4.3 Experiments and Analysis

In the experiments, we compared our proposed network with state-of-the-art UDA methods [4, 6, 16], which have been widely used in modern medical imaging tasks. We utilized the structure of our backbone feature encoder for experimenting with DANN and Deep-CORAL. To demonstrate the validity of our proposed method in various metrics, we utilized four metrics for performance evaluation in the experiment, i.e., accuracy (ACC), sensitivity (SEN), specificity (SPE), and AUC curve (AUC), which evaluate the classification performance. We conducted an experiment, as shown in Table 1, based on a scenario for domain adaptation from the source domain to the target domain. We can see that the overall performance of our proposed method is better than that of the other UDA approaches. This demonstrates that 1) Fourier frequency manipulation-based self-adversarial disentanglement in intra-domain adaptation and 2) frequency mixup-based domain transfer in inter-domain adaptation in our proposed method can effectively align domain distributions. We also visualized the domain distribution adapted by our proposed method and the original domain distribution in Fig. 2 to verify the effectiveness of our proposed model in distribution alignment.

Fig. 2.
figure 2

Visualization of (a) the original distribution and (b) the distribution after adaptation of the proposed our method for each domain (i.e., ADNI-1, ADNI-2, AIBL).

Table 3. Performance of our proposed method and ablating attention consistency loss (AC).
Table 4. Performance of our proposed method and adopting two image translation strategies in inter-domain adaptation.

4.4 Ablation Analysis

In order to assess the efficacy of self-adversarial disentanglement using Fourier frequency manipulation, we conducted an ablation experiment with and without using Fourier frequency manipulation in the intra-domain adaptation process. As seen in Table 2, utilizing Fourier frequency manipulation for the intensity-shifted source domain results in better performance within overall evaluation metrics. This reveals that manipulating frequencies of the source domain using the Fourier transform operation can make the model robust to the intensity differences.

Our proposed combination with the attention consistency loss empowers the domain invariant semantic representations, thus enhancing diagnosis performance on unseen target domains.

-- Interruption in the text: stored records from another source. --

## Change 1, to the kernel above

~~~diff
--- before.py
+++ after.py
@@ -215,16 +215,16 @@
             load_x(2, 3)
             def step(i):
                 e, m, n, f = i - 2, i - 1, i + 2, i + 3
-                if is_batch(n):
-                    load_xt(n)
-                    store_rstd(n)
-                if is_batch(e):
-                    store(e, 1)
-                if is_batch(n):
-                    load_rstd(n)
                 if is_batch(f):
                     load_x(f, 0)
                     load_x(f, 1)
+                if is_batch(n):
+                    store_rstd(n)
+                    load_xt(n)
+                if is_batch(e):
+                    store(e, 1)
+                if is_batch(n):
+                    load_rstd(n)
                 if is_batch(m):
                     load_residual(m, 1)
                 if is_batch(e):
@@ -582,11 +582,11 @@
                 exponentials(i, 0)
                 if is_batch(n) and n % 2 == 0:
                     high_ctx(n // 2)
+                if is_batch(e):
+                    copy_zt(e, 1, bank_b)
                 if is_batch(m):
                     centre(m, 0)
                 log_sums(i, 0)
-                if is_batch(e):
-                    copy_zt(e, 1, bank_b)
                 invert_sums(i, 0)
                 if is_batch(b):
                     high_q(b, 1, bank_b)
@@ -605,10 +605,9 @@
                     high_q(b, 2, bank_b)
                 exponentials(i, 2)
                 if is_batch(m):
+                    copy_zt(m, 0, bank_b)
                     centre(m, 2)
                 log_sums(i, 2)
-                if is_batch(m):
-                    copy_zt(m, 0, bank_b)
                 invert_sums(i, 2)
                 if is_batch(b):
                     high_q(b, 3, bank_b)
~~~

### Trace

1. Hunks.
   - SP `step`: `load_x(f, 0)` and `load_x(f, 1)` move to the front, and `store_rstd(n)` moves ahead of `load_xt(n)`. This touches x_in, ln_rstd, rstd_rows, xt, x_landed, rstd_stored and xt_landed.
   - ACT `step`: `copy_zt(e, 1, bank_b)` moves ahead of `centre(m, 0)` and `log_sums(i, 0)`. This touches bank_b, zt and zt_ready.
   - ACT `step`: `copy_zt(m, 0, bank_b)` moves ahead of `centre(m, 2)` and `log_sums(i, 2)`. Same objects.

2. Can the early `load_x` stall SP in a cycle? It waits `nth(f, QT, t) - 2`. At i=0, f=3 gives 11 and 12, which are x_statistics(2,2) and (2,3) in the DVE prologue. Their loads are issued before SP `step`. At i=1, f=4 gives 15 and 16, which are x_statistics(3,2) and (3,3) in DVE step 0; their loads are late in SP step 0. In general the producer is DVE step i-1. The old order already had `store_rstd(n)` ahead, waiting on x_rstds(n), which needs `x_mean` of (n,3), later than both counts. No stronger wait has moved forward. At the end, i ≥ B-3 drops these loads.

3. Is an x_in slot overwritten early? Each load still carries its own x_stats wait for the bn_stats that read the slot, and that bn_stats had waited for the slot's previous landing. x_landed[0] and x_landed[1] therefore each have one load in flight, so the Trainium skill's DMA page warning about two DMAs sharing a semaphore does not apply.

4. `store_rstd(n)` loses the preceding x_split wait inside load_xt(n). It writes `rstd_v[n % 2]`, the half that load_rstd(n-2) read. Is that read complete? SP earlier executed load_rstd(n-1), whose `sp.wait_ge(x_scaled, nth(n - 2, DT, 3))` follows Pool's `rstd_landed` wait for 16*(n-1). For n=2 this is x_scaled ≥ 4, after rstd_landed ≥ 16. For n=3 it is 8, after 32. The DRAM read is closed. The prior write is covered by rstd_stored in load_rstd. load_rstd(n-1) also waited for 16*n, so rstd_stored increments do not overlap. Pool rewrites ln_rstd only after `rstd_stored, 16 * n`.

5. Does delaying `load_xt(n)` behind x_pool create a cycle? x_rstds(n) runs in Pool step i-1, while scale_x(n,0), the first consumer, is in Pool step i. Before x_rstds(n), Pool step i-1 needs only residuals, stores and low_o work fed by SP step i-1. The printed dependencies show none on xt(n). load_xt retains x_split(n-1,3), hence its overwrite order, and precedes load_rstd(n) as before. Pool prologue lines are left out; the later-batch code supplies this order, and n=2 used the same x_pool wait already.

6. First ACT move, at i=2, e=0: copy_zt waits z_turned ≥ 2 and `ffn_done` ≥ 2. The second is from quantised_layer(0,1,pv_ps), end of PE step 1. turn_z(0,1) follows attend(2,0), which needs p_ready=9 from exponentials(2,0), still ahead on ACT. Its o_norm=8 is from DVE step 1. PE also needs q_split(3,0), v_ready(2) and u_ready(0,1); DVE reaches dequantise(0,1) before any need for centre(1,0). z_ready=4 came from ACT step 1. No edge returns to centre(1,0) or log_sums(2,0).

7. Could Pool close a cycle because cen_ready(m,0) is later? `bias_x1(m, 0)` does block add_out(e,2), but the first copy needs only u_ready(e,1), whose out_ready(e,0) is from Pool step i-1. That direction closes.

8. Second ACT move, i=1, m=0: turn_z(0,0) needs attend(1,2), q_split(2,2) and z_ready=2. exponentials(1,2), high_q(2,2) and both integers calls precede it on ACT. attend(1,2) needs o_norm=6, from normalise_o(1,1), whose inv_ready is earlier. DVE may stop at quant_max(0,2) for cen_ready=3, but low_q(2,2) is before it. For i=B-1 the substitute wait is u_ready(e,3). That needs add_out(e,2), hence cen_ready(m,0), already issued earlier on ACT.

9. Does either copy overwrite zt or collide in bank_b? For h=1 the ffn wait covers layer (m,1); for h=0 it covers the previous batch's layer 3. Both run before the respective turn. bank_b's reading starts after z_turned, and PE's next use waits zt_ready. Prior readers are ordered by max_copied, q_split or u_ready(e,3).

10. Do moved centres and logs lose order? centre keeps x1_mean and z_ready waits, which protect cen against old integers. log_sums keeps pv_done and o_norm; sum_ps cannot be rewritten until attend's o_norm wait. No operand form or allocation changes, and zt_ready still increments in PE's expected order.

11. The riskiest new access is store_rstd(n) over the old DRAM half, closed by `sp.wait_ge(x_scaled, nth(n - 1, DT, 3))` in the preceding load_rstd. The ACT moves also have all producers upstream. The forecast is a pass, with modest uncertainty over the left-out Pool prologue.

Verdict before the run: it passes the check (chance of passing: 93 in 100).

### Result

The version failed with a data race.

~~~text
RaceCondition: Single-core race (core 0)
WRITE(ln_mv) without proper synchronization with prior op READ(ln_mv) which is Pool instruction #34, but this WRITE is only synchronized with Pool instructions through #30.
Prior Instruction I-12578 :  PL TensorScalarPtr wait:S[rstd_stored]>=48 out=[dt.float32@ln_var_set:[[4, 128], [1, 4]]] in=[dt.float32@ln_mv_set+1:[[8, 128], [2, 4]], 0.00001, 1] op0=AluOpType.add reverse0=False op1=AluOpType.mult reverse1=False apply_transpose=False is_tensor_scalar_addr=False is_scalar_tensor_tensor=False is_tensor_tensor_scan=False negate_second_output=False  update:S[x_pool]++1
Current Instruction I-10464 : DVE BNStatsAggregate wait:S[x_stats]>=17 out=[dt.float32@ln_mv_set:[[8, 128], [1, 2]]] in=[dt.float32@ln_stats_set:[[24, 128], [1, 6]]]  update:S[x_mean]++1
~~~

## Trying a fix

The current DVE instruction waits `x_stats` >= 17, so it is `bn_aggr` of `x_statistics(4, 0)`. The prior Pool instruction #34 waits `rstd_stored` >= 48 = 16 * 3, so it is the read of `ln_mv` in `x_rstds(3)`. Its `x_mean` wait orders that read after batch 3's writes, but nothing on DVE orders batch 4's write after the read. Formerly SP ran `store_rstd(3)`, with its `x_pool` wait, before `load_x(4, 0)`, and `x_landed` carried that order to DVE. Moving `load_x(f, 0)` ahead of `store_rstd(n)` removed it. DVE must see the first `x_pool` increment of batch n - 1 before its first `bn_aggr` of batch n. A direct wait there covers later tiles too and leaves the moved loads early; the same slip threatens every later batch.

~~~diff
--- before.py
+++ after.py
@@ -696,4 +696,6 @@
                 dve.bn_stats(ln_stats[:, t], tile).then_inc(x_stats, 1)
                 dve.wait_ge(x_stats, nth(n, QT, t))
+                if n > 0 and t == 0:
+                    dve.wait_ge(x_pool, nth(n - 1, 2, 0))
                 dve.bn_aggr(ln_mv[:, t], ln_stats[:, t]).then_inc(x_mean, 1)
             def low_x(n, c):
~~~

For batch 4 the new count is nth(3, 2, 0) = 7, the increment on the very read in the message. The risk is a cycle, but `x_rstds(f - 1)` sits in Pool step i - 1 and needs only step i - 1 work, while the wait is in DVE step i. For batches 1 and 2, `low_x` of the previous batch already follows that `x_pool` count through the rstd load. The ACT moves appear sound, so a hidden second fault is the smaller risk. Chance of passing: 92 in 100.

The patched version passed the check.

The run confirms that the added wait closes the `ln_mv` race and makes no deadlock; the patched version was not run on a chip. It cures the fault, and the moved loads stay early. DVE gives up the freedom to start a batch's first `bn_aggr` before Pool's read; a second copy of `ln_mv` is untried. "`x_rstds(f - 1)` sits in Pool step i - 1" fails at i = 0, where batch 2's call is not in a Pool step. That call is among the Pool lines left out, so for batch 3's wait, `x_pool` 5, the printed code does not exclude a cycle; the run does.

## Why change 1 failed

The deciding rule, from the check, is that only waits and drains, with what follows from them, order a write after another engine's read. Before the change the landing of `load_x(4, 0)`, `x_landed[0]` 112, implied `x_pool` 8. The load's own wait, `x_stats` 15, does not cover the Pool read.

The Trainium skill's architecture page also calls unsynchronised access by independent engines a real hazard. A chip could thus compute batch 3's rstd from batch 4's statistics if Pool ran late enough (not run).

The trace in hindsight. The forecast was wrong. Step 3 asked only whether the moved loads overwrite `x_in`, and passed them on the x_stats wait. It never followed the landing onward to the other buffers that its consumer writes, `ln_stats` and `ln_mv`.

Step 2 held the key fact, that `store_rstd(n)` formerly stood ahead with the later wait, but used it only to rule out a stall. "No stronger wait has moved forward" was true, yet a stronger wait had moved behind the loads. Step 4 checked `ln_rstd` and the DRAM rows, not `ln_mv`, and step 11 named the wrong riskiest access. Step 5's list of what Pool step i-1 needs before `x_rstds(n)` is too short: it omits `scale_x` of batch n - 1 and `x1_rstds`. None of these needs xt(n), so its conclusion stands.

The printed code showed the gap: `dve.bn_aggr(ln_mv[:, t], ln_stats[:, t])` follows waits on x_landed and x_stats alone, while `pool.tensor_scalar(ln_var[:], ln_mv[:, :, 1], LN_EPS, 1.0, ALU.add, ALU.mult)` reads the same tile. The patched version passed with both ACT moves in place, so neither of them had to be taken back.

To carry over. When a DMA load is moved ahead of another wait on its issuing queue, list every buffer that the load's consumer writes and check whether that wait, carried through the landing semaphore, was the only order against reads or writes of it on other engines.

Besides the attention consistency loss, our attention module helps highlight discriminative regions across different domains, while others can only focus on a single domain. To verify these attention mechanisms, we conducted an ablation experiment with and without computing attention consistency loss in the inter-domain adaptation process. From Table 3, we can derive that attention consistency loss is useful in boosting learning performance.

We also compared with the previous low-frequency replacing method (i.e., Fda [22]) and the vanilla mixup method [25] to demonstrate the effectiveness of the proposed frequency mixup strategy, as shown in Table 4. Using the Fda method, which replaces low-frequency, occurs overfitting in the high-frequency region due to loss of low-frequency information [18] and showed poor results in the overall evaluation metrics. The results of adopting the vanilla mixup technique are slightly better than those using Fda but worse than our proposed method. Through this ablation study, we demonstrated the effectiveness of our mixup technique at the frequency semantic-level rather than other mixing strategies.

5 Conclusion

In this paper, we proposed a frequency mixup manipulation-based unsupervised domain adaptation model to alleviate domain shifts in brain disease identification. The proposed model comprises two main steps: intra-domain adaptation and inter-domain adaptation. In the intra-domain adaptation step, a pretraining process is conducted to enhance the intensity-invariant feature extraction capability of the model. This is achieved by using self-adversarial disentangling with frequency manipulation-based intensity-shifted domains. In the inter-domain adaptation step, a domain transfer process is performed, where the reconstructed image through frequency mixup is used to train a model that is robust to domain adaptation. Our experimental results demonstrate that the proposed method outperforms state-of-the-art UDA methods in terms of accuracy and effectiveness.